Mutual Securities
Kurta Law is investigating recommendations by Mutual Securities (CRD#: 13092) brokers. Mutual Securities is a broker-dealer with headquarters in Camarillo, California.
The Mutual Securities brokerage has also operated as Cowles, Sabol & Company and Mutual Securities, Inc.
Red Flags Investors Should Watch For
Many investors do not realize there is a problem until significant losses have already occurred. However, there are warning signs that may indicate misconduct, unsuitable recommendations, or conflicts of interest influencing your broker’s advice. Brokerage firms are obligated to disclose their fees and conflicts of interest in Customer Relationship Summary (Form CRS)
Frequent trading in your account that generates high commissions, often called churning, may suggest the broker is prioritizing fees over your investment goals. Recommendations of complex products such as variable annuities, non-traded REITs, or high-commission mutual fund share classes without a clear explanation of risks and costs may also raise concerns.
Another red flag is when your portfolio does not match your stated risk tolerance. For example, a retiree seeking income and capital preservation should not typically be heavily concentrated in speculative or volatile investments. If you were assured that an investment was “safe” or “guaranteed,” yet it experienced significant losses, that discrepancy deserves closer examination.
Lack of transparency is another concern. If your broker avoids answering direct questions about fees, risks, or performance, or pressures you to act quickly without providing written disclosures, you should proceed with caution. Investors have the right to receive clear explanations and recommendations that align with their financial objectives.
Revenue Sharing Agreements and Additional Compensation
Mutual Securities receives compensation through revenue-sharing agreements with the managers or sponsors of certain investments and through other agreements that incentivize the firm to recommend these investments. The firm also receives compensation from its clearing firm through your account fees or your account balance.
If you use the services of an investment advisory firm, Mutual Securities may compensate your firm or receive compensation from it for the services they provide.
Broker-Dealer Services
Mutual Securities offers the following investment vehicles as well as stocks and bonds. Investors should be aware that these products may feature high fees and considerable risk:
- Exchange-traded funds (ETFs)
- Mutual funds
- Annuities and life insurance
Regulatory Actions
FINRA and other securities industry regulators who identify misconduct may order broker-dealers to pay fines and restitution to defrauded investors. Investors can review Mutual Securities’ history of several regulatory actions on its detailed BrokerCheck page.
FINRA Censure
On June 21, 2024, FINRA filed a Letter of Acceptance, Waiver & Consent (AWC) regarding misappropriation by Mutual Securities. The statement reports that the California-based brokerage firm entered into three settlement agreements from 2017-2022 that contained impermissible confidentiality provisions.
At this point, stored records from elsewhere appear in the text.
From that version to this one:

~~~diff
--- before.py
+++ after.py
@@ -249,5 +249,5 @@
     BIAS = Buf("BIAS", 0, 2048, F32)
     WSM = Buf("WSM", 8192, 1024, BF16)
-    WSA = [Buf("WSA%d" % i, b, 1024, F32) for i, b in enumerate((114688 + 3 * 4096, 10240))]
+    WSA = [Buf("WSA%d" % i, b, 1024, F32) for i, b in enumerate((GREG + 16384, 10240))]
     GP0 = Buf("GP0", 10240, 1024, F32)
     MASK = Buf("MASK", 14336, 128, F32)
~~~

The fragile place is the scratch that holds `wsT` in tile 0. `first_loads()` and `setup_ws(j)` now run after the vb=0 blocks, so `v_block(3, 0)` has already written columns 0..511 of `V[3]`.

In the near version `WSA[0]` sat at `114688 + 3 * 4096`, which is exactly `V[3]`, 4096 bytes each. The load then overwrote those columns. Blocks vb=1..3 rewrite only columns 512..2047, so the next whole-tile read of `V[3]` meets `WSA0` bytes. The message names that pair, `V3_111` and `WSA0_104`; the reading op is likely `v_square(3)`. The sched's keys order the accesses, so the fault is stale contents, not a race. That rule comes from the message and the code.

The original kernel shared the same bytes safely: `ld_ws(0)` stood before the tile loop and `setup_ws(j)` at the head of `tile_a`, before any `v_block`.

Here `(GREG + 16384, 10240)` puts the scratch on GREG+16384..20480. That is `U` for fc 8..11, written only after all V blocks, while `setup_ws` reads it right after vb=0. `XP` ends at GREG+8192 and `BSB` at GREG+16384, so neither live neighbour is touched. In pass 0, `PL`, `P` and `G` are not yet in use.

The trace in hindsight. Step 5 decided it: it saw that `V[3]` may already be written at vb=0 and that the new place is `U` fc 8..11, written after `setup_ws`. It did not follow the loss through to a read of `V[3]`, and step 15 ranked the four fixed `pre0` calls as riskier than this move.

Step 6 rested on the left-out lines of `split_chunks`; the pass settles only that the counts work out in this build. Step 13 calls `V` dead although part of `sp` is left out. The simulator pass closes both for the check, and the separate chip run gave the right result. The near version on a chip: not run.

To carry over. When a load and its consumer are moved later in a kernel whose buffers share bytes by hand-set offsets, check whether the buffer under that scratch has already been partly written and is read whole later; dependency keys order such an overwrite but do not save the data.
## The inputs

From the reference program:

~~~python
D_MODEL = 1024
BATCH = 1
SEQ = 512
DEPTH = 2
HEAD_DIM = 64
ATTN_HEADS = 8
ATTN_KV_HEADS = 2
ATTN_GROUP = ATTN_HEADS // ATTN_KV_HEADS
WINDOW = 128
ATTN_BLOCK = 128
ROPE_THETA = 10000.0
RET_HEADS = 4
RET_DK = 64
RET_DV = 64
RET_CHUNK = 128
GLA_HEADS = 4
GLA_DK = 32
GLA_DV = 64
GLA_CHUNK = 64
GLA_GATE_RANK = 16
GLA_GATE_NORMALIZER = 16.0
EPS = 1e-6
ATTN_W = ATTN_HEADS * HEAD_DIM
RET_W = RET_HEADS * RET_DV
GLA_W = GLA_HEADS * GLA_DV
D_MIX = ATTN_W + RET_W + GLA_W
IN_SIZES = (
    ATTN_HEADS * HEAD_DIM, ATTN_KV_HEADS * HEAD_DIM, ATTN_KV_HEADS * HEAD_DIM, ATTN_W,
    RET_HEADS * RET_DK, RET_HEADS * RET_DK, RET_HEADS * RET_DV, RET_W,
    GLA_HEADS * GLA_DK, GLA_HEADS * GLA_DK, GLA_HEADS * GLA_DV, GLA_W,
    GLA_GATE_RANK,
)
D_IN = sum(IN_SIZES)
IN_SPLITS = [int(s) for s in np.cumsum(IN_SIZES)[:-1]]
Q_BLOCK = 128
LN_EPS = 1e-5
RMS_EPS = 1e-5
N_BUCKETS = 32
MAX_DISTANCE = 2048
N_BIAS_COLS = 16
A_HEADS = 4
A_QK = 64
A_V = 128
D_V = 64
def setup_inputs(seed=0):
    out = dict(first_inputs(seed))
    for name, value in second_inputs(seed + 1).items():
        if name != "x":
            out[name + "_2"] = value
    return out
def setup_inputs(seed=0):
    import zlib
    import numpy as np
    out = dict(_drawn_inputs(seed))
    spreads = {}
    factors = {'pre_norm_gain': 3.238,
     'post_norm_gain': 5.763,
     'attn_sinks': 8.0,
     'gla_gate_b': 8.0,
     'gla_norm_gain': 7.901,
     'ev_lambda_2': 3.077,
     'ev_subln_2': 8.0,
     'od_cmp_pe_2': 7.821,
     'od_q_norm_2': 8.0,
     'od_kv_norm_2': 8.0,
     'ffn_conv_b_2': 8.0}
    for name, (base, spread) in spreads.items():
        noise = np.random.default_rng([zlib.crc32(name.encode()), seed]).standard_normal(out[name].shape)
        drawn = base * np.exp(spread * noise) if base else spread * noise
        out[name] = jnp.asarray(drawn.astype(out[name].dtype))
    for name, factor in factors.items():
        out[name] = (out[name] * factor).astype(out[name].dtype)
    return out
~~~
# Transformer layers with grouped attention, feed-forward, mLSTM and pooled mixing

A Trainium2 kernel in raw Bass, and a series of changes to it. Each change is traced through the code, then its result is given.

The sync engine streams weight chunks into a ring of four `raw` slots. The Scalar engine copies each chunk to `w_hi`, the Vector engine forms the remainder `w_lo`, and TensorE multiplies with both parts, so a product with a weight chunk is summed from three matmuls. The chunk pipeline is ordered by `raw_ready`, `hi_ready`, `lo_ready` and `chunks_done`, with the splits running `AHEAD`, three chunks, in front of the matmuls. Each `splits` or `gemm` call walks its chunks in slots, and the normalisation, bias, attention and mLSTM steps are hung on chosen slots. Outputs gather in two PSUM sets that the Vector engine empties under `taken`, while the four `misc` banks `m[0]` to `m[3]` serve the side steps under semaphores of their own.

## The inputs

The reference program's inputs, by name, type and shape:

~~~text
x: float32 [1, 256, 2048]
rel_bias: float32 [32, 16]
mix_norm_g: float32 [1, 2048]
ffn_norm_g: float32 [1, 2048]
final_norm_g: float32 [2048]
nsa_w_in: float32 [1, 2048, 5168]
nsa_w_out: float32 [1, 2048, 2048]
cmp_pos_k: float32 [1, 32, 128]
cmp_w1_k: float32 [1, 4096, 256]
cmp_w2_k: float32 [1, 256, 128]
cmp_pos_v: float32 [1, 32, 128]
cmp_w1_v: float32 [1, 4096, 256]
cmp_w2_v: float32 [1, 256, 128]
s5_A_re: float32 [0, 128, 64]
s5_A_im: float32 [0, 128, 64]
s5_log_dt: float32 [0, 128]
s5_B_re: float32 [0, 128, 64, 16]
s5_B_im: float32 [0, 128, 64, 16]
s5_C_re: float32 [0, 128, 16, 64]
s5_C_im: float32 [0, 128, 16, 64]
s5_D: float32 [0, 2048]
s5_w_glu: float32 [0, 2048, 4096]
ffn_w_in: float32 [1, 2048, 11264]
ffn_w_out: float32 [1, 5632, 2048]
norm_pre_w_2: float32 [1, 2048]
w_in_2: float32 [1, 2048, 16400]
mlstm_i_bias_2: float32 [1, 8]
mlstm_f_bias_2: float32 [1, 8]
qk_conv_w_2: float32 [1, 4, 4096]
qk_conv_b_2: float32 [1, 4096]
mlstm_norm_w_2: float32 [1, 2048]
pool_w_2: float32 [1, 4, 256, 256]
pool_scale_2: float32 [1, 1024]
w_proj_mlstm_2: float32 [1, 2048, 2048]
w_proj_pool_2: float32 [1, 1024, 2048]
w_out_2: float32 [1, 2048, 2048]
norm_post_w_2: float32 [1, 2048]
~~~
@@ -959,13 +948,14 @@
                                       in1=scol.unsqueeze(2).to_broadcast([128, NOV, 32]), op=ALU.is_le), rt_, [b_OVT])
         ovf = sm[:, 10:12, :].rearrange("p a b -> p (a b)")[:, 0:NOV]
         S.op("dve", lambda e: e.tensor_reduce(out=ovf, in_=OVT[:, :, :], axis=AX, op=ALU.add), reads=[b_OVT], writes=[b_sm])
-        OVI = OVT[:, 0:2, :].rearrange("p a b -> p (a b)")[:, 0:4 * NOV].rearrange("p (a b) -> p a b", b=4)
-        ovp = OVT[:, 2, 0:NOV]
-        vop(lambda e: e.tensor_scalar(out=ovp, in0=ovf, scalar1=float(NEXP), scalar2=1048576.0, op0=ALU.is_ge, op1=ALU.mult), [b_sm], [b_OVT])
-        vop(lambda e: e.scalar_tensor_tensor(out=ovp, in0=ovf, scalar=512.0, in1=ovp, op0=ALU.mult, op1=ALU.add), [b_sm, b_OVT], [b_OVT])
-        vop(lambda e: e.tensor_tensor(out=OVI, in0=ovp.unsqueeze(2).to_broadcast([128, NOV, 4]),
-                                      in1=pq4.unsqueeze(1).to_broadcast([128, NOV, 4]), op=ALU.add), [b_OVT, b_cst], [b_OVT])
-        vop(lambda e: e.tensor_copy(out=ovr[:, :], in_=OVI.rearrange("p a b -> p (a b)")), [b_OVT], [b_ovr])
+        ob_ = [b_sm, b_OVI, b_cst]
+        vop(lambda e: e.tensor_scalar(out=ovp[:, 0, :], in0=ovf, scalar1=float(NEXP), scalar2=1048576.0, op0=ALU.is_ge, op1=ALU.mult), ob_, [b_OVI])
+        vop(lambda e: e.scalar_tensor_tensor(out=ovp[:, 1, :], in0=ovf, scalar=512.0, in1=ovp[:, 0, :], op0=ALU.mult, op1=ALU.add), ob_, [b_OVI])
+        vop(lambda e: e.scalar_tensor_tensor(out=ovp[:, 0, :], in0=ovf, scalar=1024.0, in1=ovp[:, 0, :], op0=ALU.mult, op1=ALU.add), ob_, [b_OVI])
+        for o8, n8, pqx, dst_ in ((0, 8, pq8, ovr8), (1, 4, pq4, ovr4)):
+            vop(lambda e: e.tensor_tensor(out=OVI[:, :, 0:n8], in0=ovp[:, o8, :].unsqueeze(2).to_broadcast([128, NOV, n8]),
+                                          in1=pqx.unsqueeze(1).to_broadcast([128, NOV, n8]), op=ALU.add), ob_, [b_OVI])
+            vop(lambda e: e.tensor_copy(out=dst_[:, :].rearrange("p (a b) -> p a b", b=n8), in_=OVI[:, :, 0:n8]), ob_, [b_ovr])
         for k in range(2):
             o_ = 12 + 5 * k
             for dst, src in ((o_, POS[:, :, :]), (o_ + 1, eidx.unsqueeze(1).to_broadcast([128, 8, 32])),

These provisions allegedly limited how investment customers could communicate with FINRA. Restricting their customers’ access to FINRA could impede regulatory investigations designed to protect investors.
Mutual Securities was censured and fined $50,000. You can read the full AWC here.
Potential Legal Claims Against Mutual Securities Brokers
When investors suffer significant losses, the central legal question is whether those losses resulted from normal market risk or broker misconduct. Not every loss is actionable. However, if a broker violated industry rules or failed to act in your best interest, you may have grounds for a claim.
Brokers are required to make recommendations that are suitable based on your financial situation, risk tolerance, age, liquidity needs, and investment objectives. Recommending high-risk, illiquid, or complex products to conservative or income-focused investors may constitute unsuitable investment advice.
In addition to suitability violations, investors may have claims involving misrepresentation or omission of material facts. If a broker downplayed risks, exaggerated potential returns, or failed to fully explain fees and surrender charges, that omission may be legally significant. Investors are entitled to honest and complete information before making financial decisions.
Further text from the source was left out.